En revanche, les quartiers ciblés par le logiciel pour une augmentation des patrouilles étaient plus susceptibles d’abriter des Noirs, des Latinos et des familles pouvant prétendre au programme fédéral de repas gratuits et à tarif réduit.
Ces communautés n’étaient pas seulement ciblées davantage – dans certains cas, elles étaient ciblées sans relâche. Des crimes ont été prédits chaque jour, parfois plusieurs fois par jour, parfois à plusieurs endroits du même quartier : des milliers et des milliers de prédictions de crimes sur des années. Quelques quartiers dans notre base de données ont fait l’objet de plus de 11 000 prédictions.
Le logiciel recommandait souvent des patrouilles quotidiennes dans et autour des logements publics et subventionnés, ciblant les plus pauvres des pauvres.
“Les communautés qui ont des relations difficiles avec la police n’ont pas besoin de cela”, a déclaré Jay Stanley, analyste politique principal du projet de l’ACLU sur le discours, la vie privée et la technologie. “Elles ont besoin de ressources pour répondre à leurs besoins sociaux de base”.
Pourtant, le schéma s’est répété presque partout où nous avons regardé :
-Les quartiers de Portage, dans le Michigan, où PredPol recommande à la police de concentrer ses patrouilles, comptent neuf fois plus de résidents noirs que la moyenne de la ville. En regardant les prédictions sur une carte, Quinton Bryant, un militant local, a déclaré : “Cela leur donne simplement une raison de patrouiller dans ces zones qui sont majoritairement noires, basanées et pauvres.”
-À Birmingham, en Alabama, où près de la moitié des habitants sont noirs, les quartiers où l’on prédit le moins de crimes sont en grande majorité blancs. Les quartiers où l’on prévoit le plus de crimes ont environ le double de la population latino moyenne de la ville. “Cette densité plus élevée de présence policière”, a déclaré Celida Soto Garcia, une militante de la lutte contre la faim basée à Birmingham, “rouvre les traumatismes générationnels et contribue à la souffrance de ces communautés.”

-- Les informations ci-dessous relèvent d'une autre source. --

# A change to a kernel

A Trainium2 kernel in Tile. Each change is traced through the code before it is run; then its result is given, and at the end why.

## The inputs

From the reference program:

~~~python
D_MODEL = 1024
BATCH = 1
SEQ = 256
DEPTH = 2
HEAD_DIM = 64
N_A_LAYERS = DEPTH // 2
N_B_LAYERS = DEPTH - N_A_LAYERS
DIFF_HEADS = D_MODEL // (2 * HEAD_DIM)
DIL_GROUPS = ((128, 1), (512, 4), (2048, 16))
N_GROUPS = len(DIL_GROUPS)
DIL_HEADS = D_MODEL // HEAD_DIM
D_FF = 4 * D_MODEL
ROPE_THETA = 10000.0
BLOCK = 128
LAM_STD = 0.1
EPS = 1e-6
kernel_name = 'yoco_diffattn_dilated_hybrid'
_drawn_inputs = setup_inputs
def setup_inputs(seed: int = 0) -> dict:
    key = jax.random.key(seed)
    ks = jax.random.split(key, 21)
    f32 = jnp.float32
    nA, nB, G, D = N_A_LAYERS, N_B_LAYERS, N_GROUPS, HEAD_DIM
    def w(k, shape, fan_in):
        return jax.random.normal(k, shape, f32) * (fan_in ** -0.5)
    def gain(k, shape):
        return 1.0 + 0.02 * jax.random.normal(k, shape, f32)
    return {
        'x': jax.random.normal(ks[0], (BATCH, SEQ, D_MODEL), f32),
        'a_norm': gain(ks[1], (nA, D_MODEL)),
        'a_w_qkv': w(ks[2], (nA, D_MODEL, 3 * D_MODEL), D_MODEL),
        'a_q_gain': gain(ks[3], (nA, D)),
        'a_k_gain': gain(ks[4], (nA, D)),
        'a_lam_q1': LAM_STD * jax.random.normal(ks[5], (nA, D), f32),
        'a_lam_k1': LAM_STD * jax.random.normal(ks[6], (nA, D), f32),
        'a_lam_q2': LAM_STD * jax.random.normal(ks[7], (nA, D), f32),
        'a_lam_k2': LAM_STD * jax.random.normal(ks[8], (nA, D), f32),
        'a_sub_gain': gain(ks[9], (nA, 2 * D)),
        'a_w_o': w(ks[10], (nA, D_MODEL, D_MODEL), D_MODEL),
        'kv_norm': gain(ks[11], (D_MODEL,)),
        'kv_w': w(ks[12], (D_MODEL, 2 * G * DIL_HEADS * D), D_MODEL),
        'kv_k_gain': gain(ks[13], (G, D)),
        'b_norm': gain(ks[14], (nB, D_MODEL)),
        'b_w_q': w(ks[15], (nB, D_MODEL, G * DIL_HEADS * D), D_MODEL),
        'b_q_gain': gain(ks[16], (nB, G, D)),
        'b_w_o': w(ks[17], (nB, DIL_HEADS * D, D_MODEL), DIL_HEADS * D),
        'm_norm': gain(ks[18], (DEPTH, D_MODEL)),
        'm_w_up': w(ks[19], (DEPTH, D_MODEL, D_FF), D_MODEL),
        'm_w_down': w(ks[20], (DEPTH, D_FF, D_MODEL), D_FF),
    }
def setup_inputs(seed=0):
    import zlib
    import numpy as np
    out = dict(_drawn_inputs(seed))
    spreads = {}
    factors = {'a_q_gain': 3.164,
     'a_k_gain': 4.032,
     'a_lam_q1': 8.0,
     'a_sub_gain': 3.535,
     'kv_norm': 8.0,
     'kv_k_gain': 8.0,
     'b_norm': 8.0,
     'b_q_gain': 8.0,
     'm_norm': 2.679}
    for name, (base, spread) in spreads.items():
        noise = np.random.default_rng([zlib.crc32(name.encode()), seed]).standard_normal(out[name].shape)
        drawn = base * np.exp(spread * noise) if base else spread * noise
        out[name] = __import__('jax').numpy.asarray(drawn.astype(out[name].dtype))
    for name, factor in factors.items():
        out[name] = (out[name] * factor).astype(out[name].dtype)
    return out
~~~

-À Los Angeles, même lorsque les prévisions de criminalité semblaient viser un quartier majoritairement blanc, comme le quartier de Northridge, elles étaient regroupées dans les pâtés de maisons qui sont presque à 100 % latinos. Les quartiers de la ville où le logiciel recommandait à la police de passer le plus de temps étaient disproportionnellement pauvres et plus lourdement latinos que la ville dans son ensemble. “Ce sont les zones de L.A. qui ont le plus souffert de la partialité de la police”, a déclaré Thomas A. Saenz, président et avocat général du MALDEF, un groupe de défense des droits civils des Latinos de L.A.
[…]Dans le courriel qu’il a adressé à The Markup et à Gizmodo, M. MacDonald a déclaré que le choix des données d’entrée de l’entreprise garantit l’impartialité des prédictions du logiciel.
“Nous utilisons les données sur la criminalité telles qu’elles sont rapportées à la police par les victimes elles-mêmes”, a-t-il déclaré. “Si votre maison est cambriolée ou votre voiture volée, il est probable que vous déposiez un rapport de police”.
Mais ce n’est pas toujours vrai, selon le Bureau fédéral des statistiques de la justice (BJS). L’agence a constaté que seulement 40 % des crimes violents et moins d’un tiers des crimes contre la propriété ont été signalés à la police en 2020, ce qui correspond aux années précédentes.
L’agence a constaté à plusieurs reprises que les Blancs victimes de crimes sont moins susceptibles de signaler des crimes violents à la police que les victimes noires ou latinos.
Dans un rapport spécial portant sur cinq années de données, le BJS a également constaté une tendance en matière de revenus. Les personnes gagnant 50 000 dollars ou plus par an ont signalé des crimes à la police 12 % moins souvent que celles gagnant 25 000 dollars ou moins par an.
Cette disparité dans la déclaration des crimes se reflète naturellement dans les prédictions.